- Index
- »
- docHaystack
- »
- Zinc
Zinc
Overview
Zinc stands for "Zinc Is Not CSV". Zinc is a plaintext syntax for serializing Haystack grids using a souped up CSV format. Unlike CSV, Zinc supports typed scalar values (such as Bool, Int, Float, Str, Date, etc) and arbitrary meta-data at the grid and column level. Unlike JSON, Zinc results in much higher compression for tabular data.
Zinc is represented by the def filetype:zinc.
Literals
The basic syntax of Zinc uses a custom literal syntax for each type:
- Null:
N - Marker:
M - Remove:
R - NA:
NA - Bool:
TorF(for true, false) - Number:
1,-34,10_000,5.4e-45,9.23kg,74.2°F,4min,INF,-INF,NaN - Str:
"hello","foo\nbar\"(uses all standard escape chars as C like languages) - Uri:
`http://project-haystack.com/` - Ref:
@17eb0f3a-ad607713,@xyz "Display Name" - Symbol:
^hot-water - Date:
2010-03-13(YYYY-MM-DD) - Time:
08:12:05(hh:mm:ss.FFF) - DateTime:
2010-03-11T23:55:00-05:00 New_Yorkor2009-11-09T15:39:00Z - Coord:
C(37.55,-77.45) - XStr:
Type("value") - List:
[1, 2, 3] - Dict:
{dis:"Building" site area:35000ft²} - Grid:
<<ver:"3.0" ... >>
Syntax
Every grid has one line of meta-data applied to the entire grid, followed by one line of column definitions, then zero or more lines of rows. Each line is separated by a "\n" newline character.

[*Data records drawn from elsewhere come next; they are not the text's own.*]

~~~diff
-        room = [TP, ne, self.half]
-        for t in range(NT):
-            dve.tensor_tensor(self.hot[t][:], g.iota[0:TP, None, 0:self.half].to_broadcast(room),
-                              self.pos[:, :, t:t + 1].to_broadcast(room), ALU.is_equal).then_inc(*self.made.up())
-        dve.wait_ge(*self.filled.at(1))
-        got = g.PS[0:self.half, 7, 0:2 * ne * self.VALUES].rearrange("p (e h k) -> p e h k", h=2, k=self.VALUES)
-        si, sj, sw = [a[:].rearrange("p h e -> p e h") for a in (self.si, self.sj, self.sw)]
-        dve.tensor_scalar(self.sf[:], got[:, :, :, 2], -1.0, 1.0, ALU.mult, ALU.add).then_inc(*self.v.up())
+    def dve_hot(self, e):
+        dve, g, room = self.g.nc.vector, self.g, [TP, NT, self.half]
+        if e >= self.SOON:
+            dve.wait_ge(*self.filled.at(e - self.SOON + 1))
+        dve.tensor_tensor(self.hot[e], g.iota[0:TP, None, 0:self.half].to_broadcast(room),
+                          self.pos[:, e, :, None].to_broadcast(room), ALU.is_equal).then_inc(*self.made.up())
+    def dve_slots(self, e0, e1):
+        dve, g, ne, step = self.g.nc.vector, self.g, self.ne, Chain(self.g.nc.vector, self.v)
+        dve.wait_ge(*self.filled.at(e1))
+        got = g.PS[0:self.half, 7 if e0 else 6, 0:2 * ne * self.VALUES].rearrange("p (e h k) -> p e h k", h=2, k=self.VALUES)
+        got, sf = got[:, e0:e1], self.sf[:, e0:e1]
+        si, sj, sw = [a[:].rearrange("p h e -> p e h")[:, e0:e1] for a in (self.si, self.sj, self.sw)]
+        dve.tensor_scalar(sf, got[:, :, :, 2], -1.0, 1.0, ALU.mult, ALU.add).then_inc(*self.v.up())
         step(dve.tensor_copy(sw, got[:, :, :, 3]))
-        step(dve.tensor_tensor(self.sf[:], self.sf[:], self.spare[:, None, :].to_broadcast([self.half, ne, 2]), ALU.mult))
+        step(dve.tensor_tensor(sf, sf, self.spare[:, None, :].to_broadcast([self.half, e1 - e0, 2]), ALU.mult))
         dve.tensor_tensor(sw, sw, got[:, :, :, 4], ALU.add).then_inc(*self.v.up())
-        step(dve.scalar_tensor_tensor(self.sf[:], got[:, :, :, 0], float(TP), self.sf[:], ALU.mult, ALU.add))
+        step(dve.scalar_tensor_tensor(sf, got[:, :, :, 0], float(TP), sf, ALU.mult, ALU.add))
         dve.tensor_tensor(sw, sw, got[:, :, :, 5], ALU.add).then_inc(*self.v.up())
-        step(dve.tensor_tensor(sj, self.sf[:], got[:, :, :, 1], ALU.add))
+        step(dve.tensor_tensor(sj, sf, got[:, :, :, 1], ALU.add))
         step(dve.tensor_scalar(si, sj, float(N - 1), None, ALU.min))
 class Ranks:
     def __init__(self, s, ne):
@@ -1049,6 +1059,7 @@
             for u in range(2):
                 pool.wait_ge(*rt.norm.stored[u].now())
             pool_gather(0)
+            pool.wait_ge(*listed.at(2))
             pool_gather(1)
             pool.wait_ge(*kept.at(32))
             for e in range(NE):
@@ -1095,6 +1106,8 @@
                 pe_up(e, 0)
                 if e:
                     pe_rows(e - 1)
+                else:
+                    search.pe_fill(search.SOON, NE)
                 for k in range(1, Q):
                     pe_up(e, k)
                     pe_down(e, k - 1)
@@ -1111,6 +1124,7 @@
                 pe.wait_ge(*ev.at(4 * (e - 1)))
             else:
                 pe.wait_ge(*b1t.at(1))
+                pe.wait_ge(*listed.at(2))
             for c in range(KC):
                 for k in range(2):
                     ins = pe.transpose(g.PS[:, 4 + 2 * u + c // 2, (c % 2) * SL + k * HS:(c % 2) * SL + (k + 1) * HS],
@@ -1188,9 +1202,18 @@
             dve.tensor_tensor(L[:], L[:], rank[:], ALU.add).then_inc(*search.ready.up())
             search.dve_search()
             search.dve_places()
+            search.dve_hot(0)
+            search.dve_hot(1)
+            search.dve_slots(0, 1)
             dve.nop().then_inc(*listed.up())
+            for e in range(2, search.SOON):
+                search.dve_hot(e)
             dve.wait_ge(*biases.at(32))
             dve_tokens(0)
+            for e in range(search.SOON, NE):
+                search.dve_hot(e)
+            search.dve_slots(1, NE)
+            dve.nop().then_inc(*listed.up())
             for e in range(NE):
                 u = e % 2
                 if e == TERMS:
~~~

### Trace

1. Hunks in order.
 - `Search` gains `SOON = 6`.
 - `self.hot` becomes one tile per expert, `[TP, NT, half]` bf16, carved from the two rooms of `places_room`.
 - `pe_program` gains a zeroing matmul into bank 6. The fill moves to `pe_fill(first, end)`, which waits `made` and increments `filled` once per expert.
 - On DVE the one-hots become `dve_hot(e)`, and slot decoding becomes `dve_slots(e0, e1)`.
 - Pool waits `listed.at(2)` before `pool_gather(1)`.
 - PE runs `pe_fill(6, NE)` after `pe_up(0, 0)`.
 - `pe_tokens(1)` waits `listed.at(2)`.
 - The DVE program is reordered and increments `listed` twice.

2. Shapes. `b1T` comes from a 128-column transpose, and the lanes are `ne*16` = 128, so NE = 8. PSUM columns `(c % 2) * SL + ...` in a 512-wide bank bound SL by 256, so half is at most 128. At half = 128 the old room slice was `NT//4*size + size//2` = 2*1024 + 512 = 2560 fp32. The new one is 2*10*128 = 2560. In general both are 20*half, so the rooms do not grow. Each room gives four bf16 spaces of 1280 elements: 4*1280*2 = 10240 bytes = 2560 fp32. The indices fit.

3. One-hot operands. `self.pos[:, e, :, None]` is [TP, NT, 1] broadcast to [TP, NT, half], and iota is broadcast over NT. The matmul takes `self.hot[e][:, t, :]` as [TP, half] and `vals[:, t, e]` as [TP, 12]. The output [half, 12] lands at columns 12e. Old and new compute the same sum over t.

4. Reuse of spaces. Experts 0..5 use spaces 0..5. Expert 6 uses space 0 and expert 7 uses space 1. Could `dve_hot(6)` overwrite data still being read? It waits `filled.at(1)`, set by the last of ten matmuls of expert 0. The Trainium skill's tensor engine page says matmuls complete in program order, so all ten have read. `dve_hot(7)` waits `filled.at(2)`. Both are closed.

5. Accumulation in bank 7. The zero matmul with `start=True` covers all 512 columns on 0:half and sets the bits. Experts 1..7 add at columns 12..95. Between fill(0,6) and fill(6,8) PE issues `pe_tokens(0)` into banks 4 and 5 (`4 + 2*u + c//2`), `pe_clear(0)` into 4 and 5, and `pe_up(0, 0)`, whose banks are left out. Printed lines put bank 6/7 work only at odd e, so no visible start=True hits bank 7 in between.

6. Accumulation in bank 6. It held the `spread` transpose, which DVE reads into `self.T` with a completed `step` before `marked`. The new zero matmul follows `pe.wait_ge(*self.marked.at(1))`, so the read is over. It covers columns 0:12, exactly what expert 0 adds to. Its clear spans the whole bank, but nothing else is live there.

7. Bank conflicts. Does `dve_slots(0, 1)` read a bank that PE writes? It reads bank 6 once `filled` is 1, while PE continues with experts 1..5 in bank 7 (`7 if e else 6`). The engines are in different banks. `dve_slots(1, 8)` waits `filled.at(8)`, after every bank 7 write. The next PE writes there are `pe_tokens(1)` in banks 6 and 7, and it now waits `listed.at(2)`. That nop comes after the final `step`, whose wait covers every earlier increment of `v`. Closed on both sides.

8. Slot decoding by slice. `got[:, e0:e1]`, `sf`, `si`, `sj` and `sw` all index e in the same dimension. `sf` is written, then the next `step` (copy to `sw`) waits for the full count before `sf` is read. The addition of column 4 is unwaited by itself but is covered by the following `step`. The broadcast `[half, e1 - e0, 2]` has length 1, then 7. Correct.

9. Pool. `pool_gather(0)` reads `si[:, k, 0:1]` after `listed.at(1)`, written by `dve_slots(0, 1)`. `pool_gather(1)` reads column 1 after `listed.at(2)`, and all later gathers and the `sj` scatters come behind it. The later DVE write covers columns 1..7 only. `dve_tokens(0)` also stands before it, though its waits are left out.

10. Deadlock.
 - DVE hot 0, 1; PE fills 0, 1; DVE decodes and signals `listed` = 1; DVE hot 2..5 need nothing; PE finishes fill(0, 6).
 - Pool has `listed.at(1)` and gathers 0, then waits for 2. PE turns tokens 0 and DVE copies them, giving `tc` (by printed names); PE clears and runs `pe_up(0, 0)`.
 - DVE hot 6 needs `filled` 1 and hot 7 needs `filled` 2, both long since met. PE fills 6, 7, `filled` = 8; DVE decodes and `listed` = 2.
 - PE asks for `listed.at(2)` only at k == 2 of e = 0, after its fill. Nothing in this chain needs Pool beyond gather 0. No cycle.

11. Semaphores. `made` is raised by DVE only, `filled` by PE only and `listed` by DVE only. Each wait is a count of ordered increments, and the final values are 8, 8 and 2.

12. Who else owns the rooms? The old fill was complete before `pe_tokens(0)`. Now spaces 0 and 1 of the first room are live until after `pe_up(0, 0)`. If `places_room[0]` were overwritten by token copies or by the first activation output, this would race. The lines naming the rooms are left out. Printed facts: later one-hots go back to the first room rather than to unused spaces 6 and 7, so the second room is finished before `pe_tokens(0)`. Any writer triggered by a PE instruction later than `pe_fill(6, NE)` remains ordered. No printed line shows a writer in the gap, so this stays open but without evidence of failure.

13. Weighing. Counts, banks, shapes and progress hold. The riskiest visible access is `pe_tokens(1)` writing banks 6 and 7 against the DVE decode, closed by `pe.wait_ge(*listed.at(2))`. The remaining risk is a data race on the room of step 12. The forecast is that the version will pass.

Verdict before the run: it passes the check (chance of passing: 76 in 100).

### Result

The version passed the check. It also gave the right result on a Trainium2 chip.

The meta-data line must always begin with a ver tag and a value of "3.0". Let's look at a simple example:
ver:"3.0" firstName,bday "Jack",1973-07-23 "Jill",1975-11-15
Note the first line defines the grid meta-data, which is just the version tag. The second line defines two columns named firstName and bday. There are two data rows each with a Str value for firstName and a Date value for bday. Every row must define a cell value for each column.
Metadata may be specified on the grid itself or on each column as a set of name/value tags. Tags are specified as "name: val" or if value is omitted, then it is a marker tag. Tags are separated by a space. Here is an example:
ver:"3.0" database:"test" dis:"Site Energy Summary" siteName dis:"Sites", val dis:"Value" unit:"kW" "Site 1", 356.214kW "Site 2", 463.028kW
It is common to have sparse tables where rows have a null value for a given column. This is indicated either using the N literal or by omitting a the cell entirely. For example these two rows are semantically identical:
"a",N,2,N,N,"z" "a",,2,,,"z"
If there is only one column, then a null row must be represented with the N character.
Nested lists, dicts, or grids may be used for any meta data value or cell:
ver:"3.0"
type,val
"list",[1,2,3]
"dict",{dis:"Dict!" foo}
"grid",<<
ver:"2.0"
a,b
1,2
3,4
>>
"scalar","simple string"
Nested dicts are optionally allowed to use a comma between name value pairs. However, commas are not allowed for grid and column meta-data.
Grammar
Grammar legend:
:= is defined as <x> non-terminal "x" literal [x] optional (x) grouping x+ one or more times x* zero or more times x|x or
The formal grammar for Zinc:
<grid> := <gridMeta> <cols> [<row>]*
<gridMeta> := <ver> <tagsNoComma> <nl>
<ver> := "ver:" <str> // must be "3.0"
<tagsNoComma> := <tag>* // separated by one space (0x20)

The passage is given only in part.